THE ROOSTER AND THE GUNSLINGER
It had been all her fault, but Helen sat quietly in agony
and dread in the single room school house. She knew she would hate the
discussion that was to come between Mister Adams, the school teacher, and her
father. If only she had been more careful not to let the teacher catch her
again. She sat looking at the red marks that transected her left hand, knowing
how displeased her father would be.
Helen had been caught writing with her left hand and the teacher
had been quick to notice and punish her for it. Usually, she was careful to
change hands before he got to her row, but she was trying to be so careful in
what she was writing that she had not noticed his approach. Instantly, she was
called out in front of the class, “Helen Harkis what hand should we write
with?”
She looked down at her paper; cheeks flushed with
humiliation, “The right hand sir.”
The teacher creased his brow, “And what hand are you
using?”
She held back the tears in her answer, “My left hand sir.”
“Writing with your left hand is not permitted Miss Harkis,”
the teacher stated. “It is the work of the devil!”
Helen was defeated and bowed her head in shame.
“Put forth your left hand in the middle of your desk,” added
the teacher. “Class, what is the punishment for writing with your left hand?”
The class looked at Helen and back at the teacher. The
students that had received similar punishments in the past writhed in their
desks. Suddenly a voice shot the answer into the air, “A ruler across the
hand!”
“Thank you Miss Parsons for the correct answer,” the teacher
turned to address the young lady, who had a faint grin on her face. Helen’s
eyes met Betty Parsons with a look of fury. Helen and Betty had always fought
and this would add to the list of reasons that Helen hated her so much.

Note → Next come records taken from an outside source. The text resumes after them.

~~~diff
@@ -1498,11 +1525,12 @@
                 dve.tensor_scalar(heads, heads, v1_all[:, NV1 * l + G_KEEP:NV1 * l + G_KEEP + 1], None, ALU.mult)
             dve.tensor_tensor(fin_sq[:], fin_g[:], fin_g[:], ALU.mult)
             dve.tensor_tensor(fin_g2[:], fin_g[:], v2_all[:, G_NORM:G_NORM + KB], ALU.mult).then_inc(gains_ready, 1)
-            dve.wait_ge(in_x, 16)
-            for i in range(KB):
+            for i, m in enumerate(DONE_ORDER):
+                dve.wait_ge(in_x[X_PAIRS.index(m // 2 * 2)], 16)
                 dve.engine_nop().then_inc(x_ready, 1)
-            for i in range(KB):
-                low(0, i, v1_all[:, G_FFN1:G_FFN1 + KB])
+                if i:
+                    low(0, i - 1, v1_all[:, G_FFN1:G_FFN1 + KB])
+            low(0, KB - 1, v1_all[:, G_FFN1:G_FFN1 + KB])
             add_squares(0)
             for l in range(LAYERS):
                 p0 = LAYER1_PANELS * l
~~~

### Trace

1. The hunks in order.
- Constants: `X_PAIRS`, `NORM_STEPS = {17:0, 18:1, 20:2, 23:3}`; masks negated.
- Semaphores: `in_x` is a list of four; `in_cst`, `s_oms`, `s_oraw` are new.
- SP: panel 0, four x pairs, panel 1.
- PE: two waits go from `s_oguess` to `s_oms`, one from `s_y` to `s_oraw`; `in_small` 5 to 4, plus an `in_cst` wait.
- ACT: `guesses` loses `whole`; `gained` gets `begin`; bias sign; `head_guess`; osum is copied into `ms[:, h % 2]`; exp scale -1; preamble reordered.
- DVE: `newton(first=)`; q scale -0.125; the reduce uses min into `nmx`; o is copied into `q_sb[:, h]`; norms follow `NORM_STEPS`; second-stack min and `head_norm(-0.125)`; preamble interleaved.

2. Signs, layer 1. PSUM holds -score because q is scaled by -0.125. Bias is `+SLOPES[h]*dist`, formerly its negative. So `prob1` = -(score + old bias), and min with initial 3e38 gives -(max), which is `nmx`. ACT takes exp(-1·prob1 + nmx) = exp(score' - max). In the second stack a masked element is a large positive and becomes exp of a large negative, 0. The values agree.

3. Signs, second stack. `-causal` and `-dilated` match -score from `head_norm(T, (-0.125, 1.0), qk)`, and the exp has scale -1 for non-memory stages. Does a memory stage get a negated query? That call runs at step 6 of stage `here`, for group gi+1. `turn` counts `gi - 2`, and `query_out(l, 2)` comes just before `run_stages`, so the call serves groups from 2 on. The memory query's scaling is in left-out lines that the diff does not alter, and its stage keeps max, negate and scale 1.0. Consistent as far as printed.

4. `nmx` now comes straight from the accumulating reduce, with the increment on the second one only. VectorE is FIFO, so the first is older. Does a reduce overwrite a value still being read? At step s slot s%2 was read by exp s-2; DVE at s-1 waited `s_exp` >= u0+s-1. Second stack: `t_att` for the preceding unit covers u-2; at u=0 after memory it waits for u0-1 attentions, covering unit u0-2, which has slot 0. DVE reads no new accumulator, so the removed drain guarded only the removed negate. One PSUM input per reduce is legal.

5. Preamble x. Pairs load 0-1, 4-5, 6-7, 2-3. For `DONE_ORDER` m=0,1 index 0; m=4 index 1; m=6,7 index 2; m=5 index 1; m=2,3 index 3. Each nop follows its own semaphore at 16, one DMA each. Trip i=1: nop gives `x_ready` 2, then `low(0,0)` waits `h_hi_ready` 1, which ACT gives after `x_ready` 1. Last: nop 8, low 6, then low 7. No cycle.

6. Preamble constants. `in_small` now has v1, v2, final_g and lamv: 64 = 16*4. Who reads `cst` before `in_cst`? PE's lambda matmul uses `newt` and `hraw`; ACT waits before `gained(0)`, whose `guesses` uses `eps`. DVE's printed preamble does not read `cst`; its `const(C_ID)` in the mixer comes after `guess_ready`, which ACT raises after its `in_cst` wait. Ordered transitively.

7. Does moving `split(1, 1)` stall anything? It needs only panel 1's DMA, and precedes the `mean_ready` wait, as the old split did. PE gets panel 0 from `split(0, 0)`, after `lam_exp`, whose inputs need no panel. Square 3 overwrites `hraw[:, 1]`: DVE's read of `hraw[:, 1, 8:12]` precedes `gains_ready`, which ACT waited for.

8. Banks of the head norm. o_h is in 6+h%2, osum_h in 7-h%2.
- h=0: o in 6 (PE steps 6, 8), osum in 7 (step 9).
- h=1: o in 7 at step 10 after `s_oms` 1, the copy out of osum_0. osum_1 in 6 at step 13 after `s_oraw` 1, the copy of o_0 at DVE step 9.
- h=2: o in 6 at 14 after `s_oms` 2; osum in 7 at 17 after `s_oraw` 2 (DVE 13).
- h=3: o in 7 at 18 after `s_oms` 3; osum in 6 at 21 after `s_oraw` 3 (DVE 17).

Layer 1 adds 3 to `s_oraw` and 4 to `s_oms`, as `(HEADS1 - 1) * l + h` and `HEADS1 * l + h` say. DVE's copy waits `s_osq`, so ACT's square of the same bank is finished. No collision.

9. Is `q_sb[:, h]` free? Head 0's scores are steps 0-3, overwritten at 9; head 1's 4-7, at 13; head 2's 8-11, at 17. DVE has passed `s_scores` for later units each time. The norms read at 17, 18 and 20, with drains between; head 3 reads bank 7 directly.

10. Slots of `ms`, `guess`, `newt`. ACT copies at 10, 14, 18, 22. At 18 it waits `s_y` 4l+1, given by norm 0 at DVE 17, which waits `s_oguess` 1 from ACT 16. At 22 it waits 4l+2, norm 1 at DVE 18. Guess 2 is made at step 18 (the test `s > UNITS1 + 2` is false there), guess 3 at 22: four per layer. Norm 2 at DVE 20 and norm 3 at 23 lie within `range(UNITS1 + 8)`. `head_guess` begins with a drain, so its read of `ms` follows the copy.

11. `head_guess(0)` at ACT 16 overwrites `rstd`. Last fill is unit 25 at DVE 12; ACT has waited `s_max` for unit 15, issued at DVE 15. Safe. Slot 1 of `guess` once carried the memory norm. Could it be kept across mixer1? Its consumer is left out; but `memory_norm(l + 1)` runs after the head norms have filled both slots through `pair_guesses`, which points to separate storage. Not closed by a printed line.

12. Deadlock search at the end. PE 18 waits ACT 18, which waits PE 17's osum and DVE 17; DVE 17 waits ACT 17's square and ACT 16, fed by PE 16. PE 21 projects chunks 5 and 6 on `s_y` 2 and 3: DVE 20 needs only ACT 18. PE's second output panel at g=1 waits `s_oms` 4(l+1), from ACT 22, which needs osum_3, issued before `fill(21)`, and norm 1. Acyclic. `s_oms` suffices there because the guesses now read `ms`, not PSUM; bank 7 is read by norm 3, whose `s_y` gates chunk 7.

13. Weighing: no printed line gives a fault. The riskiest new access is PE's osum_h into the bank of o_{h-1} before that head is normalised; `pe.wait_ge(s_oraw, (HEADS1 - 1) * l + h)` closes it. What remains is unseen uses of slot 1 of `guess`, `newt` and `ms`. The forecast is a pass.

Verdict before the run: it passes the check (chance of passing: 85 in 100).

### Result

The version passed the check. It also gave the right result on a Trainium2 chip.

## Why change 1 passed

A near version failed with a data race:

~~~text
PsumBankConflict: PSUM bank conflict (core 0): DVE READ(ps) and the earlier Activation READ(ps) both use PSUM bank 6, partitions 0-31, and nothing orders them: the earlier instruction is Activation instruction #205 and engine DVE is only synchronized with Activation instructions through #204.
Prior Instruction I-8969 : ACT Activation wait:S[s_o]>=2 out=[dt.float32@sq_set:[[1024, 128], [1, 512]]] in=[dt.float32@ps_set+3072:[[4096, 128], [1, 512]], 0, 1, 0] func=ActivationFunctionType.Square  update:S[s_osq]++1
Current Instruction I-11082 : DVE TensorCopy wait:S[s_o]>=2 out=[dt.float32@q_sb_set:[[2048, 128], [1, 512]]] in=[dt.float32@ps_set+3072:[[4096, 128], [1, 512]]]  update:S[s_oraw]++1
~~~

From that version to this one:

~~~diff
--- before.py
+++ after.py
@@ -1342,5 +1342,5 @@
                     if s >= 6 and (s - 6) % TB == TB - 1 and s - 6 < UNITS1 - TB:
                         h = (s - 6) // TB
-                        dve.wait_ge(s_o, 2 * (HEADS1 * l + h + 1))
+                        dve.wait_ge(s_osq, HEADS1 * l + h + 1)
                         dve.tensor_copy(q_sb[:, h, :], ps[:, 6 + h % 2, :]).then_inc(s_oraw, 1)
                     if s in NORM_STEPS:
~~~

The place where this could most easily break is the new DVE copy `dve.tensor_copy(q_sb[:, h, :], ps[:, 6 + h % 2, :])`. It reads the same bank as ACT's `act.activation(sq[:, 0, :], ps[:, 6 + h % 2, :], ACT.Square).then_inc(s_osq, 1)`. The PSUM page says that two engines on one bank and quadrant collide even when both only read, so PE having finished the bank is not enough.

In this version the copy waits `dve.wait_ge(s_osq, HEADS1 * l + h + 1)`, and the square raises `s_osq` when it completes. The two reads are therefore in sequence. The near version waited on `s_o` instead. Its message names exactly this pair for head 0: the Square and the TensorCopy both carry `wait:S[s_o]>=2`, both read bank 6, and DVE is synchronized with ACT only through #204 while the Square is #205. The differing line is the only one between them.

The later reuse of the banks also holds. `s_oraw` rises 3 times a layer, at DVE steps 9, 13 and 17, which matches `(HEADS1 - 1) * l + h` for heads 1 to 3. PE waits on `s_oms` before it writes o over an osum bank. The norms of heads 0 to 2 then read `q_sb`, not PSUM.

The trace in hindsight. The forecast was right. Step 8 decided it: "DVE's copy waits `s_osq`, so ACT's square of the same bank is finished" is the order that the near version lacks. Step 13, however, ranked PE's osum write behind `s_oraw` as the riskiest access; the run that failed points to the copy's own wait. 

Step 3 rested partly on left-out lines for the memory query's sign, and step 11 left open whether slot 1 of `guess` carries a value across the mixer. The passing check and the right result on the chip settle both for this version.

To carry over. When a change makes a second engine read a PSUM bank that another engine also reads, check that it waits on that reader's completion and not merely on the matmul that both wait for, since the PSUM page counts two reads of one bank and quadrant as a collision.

The teacher turned back to Helen and with a shake of his
head whispered, “When will you learn Miss Harkis to do as you are told.” As
quick as a snake strike, he snapped the ruler he cradled with pride across her
fingers. The sensation was twice as sharp as the day before and Helen inhaled
deeply. The teacher had managed to hit the exact place where the red welts lie
from yesterday.
Now, she sat waiting for her father, who had insisted on
speaking to the school teacher about such punishment. It took what had seemed
forever before her father came down the lane towards the school house on the
back of his favorite roan stallion, Whip. Her father dismounted to the left of
the front stairs and tied up Whip to the weathered post that stood there. Helen
and the teacher descended to greet her father. Her father stood tall and firm
to his spot at the foot of the stairs. His eyes scanned Helen and he did not
miss her hiding her hands in the folds of her dress. “Mister Harkis, good to see you sir,” the teacher remarked as he advanced with his hand outstretched towards Helen’s father.
The teacher was dumb-struck by this tone of address and lack
of civility by Mister Harkis. “Do you understand Mister Adams?” The question
shook the teacher from his momentary stupor.
“Come Helen, let’s go,” her father stated calmly and
reaching out to his daughter. Helen moved quietly and quickly to her father,
who lifted her to the horse’s back. As her father mounted Whip, he drove the
horse back around the corner of the school and to where he could still address
Mister Adams. The teacher turned in astonishment, stuttering in protest and with growing rage, “Mister … Mister Harkis…I say…this is completely…”
At that very moment, a rooster from the neighboring farm
scampered across the gravel and dirt road about 30 feet ahead. With blazing
speed her father drew his pistol from the saddle holster with his left hand and
with a single shot beheaded the unlucky target. “You see Mister Adams there is
absolutely nothing the matter with being left handed!”
THE END
Post Note: Helen Harkis Hoelscher was my grandmother; she was
born in 1914 and raised in Hudson, Colorado on a cattle ranch homesteaded by my
great-grandfather, Deck Harkis. Deck settled in Colorado after years of driving
cattle from Texas to Kansas along the Chisholm Trail. Deck Harkis had been
raised by his maternal Grandfather, Captain J. Cameron of Mississippi and had
received a southern, military school education. He was considered an Ace shot
and was left-handed. This is a fictionalization of a true story my grandmother
use to tell often from her childhood.